• Exercise directions:
Read the records below. Copy each line where the string "share" occurs.

• Record extracts:
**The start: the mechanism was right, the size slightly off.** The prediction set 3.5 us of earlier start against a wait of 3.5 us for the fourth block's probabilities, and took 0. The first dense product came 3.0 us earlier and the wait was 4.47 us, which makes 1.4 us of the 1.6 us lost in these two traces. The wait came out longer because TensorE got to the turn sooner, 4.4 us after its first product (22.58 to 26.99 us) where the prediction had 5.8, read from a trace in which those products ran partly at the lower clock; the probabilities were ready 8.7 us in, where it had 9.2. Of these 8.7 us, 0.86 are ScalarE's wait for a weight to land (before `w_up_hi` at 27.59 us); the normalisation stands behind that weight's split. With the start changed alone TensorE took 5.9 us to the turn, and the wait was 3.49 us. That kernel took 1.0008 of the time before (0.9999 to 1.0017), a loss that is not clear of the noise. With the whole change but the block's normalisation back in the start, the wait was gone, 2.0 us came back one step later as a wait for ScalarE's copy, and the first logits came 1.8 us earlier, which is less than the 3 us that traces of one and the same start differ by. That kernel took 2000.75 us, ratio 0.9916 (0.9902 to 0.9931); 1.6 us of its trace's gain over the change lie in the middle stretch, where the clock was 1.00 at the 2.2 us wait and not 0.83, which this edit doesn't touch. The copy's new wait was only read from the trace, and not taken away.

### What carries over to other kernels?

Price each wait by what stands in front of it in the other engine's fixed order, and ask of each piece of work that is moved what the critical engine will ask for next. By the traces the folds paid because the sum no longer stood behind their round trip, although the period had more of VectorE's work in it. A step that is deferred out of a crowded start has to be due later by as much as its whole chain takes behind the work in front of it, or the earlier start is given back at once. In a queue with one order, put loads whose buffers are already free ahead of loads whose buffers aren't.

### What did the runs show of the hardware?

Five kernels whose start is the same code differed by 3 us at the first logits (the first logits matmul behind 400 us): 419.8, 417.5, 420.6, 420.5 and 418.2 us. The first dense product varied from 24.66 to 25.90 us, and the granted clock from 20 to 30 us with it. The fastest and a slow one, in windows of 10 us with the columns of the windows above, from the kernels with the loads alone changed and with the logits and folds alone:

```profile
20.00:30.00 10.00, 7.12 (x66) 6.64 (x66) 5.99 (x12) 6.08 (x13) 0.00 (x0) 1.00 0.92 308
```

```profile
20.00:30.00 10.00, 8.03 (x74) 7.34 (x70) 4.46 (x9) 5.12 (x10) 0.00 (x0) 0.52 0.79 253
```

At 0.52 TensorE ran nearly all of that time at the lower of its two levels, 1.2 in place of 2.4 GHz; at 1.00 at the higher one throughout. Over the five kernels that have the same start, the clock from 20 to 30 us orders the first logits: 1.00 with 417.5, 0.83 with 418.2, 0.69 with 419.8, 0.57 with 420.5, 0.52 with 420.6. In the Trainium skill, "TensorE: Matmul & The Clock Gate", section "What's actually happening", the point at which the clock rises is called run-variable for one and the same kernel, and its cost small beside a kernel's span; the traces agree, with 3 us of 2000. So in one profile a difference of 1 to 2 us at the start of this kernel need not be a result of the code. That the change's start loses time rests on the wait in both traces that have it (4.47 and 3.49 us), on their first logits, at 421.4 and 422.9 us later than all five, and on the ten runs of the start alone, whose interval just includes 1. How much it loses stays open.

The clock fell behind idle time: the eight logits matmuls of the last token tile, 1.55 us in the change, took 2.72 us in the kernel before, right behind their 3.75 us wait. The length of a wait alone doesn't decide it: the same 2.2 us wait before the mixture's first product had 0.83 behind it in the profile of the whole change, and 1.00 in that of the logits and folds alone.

--

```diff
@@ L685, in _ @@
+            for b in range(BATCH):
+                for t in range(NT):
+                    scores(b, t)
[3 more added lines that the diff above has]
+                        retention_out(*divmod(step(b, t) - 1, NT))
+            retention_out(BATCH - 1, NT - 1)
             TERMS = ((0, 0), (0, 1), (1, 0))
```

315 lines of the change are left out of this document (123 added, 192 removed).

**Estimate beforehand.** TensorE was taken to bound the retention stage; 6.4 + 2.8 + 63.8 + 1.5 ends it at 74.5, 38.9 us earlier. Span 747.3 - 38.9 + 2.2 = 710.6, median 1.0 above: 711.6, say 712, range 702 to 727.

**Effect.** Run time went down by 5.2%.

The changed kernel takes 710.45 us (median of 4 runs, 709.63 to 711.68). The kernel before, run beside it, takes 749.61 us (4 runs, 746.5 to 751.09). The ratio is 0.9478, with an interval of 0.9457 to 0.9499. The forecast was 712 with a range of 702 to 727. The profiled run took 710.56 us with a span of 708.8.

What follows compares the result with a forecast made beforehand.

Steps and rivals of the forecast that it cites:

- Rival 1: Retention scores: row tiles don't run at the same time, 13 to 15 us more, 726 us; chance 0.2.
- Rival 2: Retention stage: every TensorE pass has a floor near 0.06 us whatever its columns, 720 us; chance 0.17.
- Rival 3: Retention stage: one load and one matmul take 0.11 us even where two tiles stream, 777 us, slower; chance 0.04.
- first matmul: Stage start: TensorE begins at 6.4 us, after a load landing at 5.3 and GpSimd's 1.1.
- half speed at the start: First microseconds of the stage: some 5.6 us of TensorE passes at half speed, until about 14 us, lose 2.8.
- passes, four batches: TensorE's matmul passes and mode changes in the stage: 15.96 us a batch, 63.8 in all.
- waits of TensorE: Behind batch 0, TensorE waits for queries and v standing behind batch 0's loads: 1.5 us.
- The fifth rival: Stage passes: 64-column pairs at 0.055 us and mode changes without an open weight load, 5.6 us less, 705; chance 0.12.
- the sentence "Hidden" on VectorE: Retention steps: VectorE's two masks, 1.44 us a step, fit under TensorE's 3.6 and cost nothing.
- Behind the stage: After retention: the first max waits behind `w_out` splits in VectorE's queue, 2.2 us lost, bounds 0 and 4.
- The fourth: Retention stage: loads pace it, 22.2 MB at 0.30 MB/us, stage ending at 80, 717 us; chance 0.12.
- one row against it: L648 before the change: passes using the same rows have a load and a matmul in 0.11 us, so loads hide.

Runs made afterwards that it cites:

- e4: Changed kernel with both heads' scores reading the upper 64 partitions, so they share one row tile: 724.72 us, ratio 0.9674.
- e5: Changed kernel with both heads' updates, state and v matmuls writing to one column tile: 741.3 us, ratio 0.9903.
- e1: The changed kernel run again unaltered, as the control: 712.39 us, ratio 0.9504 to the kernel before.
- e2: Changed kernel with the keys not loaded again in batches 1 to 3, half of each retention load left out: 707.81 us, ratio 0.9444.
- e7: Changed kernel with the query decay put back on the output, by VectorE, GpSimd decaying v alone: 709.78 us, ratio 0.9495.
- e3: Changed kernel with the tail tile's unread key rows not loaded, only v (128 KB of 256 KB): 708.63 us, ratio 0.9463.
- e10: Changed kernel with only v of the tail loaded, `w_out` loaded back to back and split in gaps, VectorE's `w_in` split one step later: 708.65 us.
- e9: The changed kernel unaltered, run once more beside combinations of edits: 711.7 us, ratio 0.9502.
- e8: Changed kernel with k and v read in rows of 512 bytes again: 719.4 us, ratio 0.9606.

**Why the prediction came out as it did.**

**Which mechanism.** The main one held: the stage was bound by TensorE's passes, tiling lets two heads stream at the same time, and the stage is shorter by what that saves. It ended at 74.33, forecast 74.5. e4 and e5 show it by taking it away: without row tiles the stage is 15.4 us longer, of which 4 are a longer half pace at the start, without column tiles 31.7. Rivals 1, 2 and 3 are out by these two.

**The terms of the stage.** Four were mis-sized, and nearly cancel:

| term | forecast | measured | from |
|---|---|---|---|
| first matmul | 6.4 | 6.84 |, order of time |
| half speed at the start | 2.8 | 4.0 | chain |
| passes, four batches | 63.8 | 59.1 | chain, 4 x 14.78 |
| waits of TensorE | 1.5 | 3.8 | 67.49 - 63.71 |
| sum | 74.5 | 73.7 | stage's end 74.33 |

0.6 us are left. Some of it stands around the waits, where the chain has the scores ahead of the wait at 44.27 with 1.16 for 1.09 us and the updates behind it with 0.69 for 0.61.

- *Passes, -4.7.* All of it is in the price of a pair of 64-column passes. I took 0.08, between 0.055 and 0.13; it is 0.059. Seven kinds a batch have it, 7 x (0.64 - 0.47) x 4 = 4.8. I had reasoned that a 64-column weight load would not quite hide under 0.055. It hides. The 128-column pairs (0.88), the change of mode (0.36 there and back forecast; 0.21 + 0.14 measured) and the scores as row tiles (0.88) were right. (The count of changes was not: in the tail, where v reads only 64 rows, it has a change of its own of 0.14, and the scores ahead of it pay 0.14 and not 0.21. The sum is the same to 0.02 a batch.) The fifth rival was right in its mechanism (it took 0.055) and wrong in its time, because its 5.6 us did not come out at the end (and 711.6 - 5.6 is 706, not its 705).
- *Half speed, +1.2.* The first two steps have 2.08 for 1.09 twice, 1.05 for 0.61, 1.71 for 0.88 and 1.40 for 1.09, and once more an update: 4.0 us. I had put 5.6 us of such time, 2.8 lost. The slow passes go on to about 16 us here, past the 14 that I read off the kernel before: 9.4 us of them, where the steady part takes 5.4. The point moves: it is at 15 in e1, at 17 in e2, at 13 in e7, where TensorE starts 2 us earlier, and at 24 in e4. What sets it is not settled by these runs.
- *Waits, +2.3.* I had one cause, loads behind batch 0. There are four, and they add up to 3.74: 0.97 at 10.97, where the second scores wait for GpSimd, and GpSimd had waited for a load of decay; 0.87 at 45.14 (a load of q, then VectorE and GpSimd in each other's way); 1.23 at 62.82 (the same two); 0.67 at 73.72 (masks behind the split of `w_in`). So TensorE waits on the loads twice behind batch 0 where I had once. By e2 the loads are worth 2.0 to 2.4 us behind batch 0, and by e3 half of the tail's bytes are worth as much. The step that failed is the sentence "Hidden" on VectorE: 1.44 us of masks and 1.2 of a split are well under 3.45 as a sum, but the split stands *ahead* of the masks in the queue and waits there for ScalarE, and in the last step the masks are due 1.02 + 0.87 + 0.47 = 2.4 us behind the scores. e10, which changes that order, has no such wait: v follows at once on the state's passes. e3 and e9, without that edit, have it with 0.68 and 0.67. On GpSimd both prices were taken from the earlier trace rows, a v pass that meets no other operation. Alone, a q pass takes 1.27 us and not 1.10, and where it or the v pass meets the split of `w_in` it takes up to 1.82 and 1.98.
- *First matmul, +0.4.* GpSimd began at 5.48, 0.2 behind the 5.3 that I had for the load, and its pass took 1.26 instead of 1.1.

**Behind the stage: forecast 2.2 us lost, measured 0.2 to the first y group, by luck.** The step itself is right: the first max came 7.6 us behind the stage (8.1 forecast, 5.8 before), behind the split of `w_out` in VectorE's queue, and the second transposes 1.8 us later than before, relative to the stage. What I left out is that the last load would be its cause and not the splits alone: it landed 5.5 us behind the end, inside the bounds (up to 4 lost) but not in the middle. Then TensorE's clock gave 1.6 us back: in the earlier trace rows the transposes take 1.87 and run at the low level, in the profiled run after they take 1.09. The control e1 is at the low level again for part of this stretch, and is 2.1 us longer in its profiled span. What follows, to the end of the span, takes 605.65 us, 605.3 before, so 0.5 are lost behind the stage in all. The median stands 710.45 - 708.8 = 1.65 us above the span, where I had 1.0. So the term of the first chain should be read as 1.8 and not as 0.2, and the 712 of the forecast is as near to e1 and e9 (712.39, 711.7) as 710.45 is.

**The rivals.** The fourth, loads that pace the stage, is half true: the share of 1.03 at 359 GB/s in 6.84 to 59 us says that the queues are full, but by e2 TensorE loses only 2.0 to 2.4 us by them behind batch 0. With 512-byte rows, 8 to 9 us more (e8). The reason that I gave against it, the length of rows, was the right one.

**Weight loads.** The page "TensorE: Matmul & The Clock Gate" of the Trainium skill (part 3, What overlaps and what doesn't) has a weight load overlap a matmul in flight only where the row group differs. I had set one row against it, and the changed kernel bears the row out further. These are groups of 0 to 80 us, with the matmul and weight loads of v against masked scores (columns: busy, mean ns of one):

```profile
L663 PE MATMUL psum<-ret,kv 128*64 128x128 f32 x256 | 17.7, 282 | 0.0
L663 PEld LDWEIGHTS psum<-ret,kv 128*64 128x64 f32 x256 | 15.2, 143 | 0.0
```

• Finished exercise:
- e4: Changed kernel with both heads' scores reading the upper 64 partitions, so they share one row tile: 724.72 us, ratio 0.9674.
**The rivals.** The fourth, loads that pace the stage, is half true: the share of 1.03 at 359 GB/s in 6.84 to 59 us says that the queues are full, but by e2 TensorE loses only 2.0 to 2.4 us by them behind batch 0. With 512-byte rows, 8 to 9 us more (e8). The reason that I gave against it, the length of rows, was the right one.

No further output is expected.